Anfang 2015 kündigte der französische Entwickler Dontnod (Remember Me, Life Is Strange) an, dass er an einem Action-Rollenspiel über Vampire arbeiten würde – knapp drei Jahre später ist Vampyr für PC, PS4 und Xbox One erhältlich. Und die Vorfreude auf die Blutsauger ist groß: Vielleicht kann das im London des Jahres 1918 spielende Abenteuer ja sogar die große Lücke füllen, die der Klassiker Vampire: Die Maskerade – Bloodlines seit 2004 hinterlassen hat?

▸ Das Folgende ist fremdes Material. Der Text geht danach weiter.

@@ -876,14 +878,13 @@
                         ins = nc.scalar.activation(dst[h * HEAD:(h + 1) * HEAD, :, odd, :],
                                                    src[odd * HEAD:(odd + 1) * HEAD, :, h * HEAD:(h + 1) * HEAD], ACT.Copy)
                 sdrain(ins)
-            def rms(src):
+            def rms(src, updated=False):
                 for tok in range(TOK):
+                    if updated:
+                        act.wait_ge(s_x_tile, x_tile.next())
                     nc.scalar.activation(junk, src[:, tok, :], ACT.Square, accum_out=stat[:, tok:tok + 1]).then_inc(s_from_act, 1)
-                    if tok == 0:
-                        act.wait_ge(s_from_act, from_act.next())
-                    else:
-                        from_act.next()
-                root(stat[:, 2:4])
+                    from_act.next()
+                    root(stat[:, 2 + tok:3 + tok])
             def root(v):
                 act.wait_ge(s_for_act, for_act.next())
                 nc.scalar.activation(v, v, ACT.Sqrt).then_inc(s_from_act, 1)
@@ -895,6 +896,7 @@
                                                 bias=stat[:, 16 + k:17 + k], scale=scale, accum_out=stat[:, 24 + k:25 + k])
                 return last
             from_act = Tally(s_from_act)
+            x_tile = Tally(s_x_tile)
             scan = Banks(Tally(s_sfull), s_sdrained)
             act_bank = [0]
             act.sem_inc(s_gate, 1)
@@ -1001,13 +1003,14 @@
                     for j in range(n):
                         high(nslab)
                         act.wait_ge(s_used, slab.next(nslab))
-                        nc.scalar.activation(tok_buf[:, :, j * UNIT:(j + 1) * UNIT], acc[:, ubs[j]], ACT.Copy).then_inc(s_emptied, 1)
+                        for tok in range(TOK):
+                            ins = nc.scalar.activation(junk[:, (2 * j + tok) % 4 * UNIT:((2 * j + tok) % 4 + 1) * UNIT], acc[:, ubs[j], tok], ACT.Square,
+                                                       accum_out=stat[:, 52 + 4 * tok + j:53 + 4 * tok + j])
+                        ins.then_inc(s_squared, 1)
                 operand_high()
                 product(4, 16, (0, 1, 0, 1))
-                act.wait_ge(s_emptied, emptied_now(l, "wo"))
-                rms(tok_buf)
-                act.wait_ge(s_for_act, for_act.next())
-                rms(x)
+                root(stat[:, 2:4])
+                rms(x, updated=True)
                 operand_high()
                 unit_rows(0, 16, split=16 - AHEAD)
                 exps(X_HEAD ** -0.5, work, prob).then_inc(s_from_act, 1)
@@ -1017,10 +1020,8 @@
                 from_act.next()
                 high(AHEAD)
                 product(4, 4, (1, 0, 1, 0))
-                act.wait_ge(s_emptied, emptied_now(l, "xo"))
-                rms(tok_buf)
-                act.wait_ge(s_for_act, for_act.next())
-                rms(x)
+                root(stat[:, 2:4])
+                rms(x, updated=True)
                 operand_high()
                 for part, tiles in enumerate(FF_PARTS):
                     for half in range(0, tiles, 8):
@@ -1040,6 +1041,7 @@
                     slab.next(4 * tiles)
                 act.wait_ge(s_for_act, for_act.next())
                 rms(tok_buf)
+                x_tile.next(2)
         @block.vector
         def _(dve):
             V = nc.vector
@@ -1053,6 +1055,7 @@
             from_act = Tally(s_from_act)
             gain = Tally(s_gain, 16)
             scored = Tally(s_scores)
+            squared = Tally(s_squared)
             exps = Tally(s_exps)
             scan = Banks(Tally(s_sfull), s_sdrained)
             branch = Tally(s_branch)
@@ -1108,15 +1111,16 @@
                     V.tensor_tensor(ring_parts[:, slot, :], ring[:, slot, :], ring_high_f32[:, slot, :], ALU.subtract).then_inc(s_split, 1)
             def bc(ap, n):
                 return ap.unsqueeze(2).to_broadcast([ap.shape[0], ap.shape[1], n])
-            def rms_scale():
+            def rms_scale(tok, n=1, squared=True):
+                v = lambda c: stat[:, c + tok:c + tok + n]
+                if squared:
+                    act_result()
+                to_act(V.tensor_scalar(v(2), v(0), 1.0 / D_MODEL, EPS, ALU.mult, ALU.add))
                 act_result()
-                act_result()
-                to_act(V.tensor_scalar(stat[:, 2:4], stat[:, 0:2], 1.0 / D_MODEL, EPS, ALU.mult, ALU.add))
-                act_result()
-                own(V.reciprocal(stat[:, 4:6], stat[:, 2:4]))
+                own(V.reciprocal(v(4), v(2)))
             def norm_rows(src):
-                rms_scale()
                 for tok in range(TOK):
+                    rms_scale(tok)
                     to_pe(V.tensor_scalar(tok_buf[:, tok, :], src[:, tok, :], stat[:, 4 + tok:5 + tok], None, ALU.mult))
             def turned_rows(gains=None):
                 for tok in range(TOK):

© Dontnod Studio / Focus Home Interactive

Fragen über Fragen

Einige künstlich wirkende Zufälle werden erklärt, die gespenstisch leeren Gassen sind aufgrund der Seuche verständlich: Es herrscht Quarantäne, es gibt Ausgangssperren und Bürgerwehren ziehen umher, um vermeintliche Vampire zu töten. Die Atmosphäre ist englisch gediegen, aber es riecht bereits nach Verfall und Endzeit. Schön ist auch, dass man seinen Vampirsinn auch mal einsetzen muss, um blutige Spuren zu verfolgen, Opfer zu untersuchen sowie Mörder zu finden – was jedoch immer nach Schema F abläuft, ohne dass man mal selbst nachdenken muss. Trotzdem wird man immer neugieriger. Zum einen hört Jonathan ja diese seltsame Stimme und will natürlich wissen, was er als Vampir für ein Wesen ist – wo kommen sie her, was sind Skals und Ekons? Dontnod hat auch einige klassische Facetten des Vampirmythos recherchiert, aber bindet diese nicht aktiv in die Erzählung ein, sondern archiviert sie als „Sammelobjekte“ irgendwo im Menü, wo man sie bei viel zu kleiner Schrift (es gibt drei Größen, aber selbst die Maximalstufe ist zu mickrig mit Abstand auf großen Fernsehern) lesen soll – schade. Warum kann man nicht mal aus der Lektüre ein Rätsel machen? Oder den lesenden Spieler mit einer Quest oder einer Lösung belohnen? Interessant für Jonathan bleibt natürlich, wer ihn eigentlich erschaffen hat. Diesem Unbekannten schwört er Rache, zumal er ihn für den Tod an seiner Schwester verantwortlich macht.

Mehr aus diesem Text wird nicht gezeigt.